Ultramarathon held in Utah and Idaho

The Bear 100 Mile Endurance Run is a 100 mile ultramarathon that traverses the Wasatch and Bear River Ranges west of Bear Lake, from Logan, Utah to Fish Haven, Idaho. With 21,986 ft of climb and an average elevation of 7700 ft, it is a difficult, mountainous race.

First held in 1999, the run is held on the Friday and Saturday before the last full weekend in September.
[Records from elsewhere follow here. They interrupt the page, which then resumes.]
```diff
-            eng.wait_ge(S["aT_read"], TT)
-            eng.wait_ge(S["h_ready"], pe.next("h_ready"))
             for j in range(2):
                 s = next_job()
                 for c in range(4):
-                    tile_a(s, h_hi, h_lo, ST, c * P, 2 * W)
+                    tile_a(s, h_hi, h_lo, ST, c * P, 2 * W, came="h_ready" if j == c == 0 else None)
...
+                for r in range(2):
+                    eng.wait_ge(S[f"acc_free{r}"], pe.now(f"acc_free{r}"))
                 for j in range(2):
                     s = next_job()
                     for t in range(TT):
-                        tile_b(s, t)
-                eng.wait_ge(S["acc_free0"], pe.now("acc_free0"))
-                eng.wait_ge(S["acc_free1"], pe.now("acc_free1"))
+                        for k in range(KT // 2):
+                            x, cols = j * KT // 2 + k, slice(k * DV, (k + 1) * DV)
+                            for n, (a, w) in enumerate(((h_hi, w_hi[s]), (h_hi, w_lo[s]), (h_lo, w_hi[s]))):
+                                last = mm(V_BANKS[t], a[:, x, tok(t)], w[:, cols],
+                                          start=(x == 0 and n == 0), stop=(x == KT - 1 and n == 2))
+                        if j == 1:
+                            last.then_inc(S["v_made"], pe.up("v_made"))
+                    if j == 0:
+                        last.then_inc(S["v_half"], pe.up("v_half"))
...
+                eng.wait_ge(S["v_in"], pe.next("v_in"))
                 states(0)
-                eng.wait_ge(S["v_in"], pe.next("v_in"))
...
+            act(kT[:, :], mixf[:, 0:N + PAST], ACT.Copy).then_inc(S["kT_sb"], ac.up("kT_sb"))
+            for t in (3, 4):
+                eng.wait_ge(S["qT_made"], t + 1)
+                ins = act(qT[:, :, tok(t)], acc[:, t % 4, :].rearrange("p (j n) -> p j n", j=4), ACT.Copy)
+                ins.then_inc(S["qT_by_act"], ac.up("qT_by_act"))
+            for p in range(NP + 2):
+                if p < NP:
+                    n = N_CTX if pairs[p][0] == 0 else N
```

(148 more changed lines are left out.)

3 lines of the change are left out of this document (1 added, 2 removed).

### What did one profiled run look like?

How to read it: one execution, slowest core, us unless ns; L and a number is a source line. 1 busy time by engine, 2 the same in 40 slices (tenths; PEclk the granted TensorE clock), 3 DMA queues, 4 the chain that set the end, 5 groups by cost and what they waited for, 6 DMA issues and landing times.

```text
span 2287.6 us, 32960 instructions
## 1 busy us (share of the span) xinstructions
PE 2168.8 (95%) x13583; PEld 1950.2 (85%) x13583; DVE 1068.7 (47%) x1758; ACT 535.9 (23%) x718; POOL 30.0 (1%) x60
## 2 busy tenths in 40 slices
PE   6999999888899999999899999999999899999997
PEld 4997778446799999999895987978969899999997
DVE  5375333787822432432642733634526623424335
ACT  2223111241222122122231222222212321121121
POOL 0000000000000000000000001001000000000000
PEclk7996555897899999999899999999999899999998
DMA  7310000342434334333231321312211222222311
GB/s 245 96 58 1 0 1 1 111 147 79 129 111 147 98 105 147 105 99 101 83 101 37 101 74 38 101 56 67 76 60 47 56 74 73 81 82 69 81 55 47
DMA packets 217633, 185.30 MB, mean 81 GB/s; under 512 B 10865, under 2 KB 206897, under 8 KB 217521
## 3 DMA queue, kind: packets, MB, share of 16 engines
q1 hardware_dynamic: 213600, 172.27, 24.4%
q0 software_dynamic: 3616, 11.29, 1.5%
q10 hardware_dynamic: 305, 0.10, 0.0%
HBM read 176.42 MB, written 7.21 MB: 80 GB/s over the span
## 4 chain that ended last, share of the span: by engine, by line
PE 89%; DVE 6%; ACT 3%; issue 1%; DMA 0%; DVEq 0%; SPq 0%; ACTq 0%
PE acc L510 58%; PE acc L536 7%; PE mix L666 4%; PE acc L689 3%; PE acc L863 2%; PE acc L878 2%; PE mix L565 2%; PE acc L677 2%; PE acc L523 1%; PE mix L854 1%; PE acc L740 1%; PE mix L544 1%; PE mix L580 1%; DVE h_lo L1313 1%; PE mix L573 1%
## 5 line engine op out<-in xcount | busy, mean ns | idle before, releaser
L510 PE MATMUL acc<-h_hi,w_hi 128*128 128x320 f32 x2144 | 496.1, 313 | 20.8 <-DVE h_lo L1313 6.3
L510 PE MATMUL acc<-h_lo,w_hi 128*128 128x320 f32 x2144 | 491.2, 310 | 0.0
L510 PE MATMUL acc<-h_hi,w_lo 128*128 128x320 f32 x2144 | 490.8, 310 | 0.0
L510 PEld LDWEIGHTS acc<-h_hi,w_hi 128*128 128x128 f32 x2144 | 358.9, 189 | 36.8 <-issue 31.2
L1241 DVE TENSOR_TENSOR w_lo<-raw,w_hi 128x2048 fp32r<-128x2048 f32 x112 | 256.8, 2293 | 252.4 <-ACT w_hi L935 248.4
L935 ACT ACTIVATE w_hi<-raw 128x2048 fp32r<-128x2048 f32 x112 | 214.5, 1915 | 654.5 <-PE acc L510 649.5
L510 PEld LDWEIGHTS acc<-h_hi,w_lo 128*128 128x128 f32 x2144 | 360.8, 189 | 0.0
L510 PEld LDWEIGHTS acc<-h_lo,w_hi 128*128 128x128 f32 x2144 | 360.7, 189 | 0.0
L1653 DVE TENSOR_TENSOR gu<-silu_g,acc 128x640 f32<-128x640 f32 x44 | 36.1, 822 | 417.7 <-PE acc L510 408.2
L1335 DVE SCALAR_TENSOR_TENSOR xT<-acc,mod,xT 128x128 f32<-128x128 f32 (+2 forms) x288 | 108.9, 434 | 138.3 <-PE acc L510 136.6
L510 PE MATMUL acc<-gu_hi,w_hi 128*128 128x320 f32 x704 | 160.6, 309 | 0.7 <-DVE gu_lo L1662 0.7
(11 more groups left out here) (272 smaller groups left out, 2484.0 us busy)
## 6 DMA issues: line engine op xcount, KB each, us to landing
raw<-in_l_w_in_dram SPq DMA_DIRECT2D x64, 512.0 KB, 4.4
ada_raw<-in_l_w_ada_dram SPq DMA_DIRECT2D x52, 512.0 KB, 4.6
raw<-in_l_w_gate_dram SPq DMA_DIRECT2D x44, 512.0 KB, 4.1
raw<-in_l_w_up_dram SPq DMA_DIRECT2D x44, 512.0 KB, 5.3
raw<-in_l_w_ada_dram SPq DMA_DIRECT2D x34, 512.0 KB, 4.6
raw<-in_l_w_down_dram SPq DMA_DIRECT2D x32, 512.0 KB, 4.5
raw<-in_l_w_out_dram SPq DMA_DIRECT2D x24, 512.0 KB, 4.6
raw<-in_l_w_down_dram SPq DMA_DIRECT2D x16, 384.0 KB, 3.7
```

This normally augurs warm fall days and cool nights in spectacular fall color, hence the run's motto "36 Hours of Indian Summer." In 2006, an unprecedented series of snow storms forced a change to an alternate course 36 hours before the start of the run.

==Rocky Mountain Slam==
The Bear 100 is part of the "Rocky Mountain Slam," which a runner completes if s/he finishes the Hardrock 100 plus three of four other races in the Rocky Mountains: Leadville Trail 100, the Bear 100 Mile Endurance Run, the Bighorn 100, or the Wasatch Front 100 Mile Endurance Run. The award is presented at and hosted by the Bear 100 Mile Endurance Run, as this is the final run in the series.

==Course records==
Zachary Garner set the men's course record of 17:11:51 in 2023. Kaci Lickteig set the women's course record of 20:27:57 in 2016.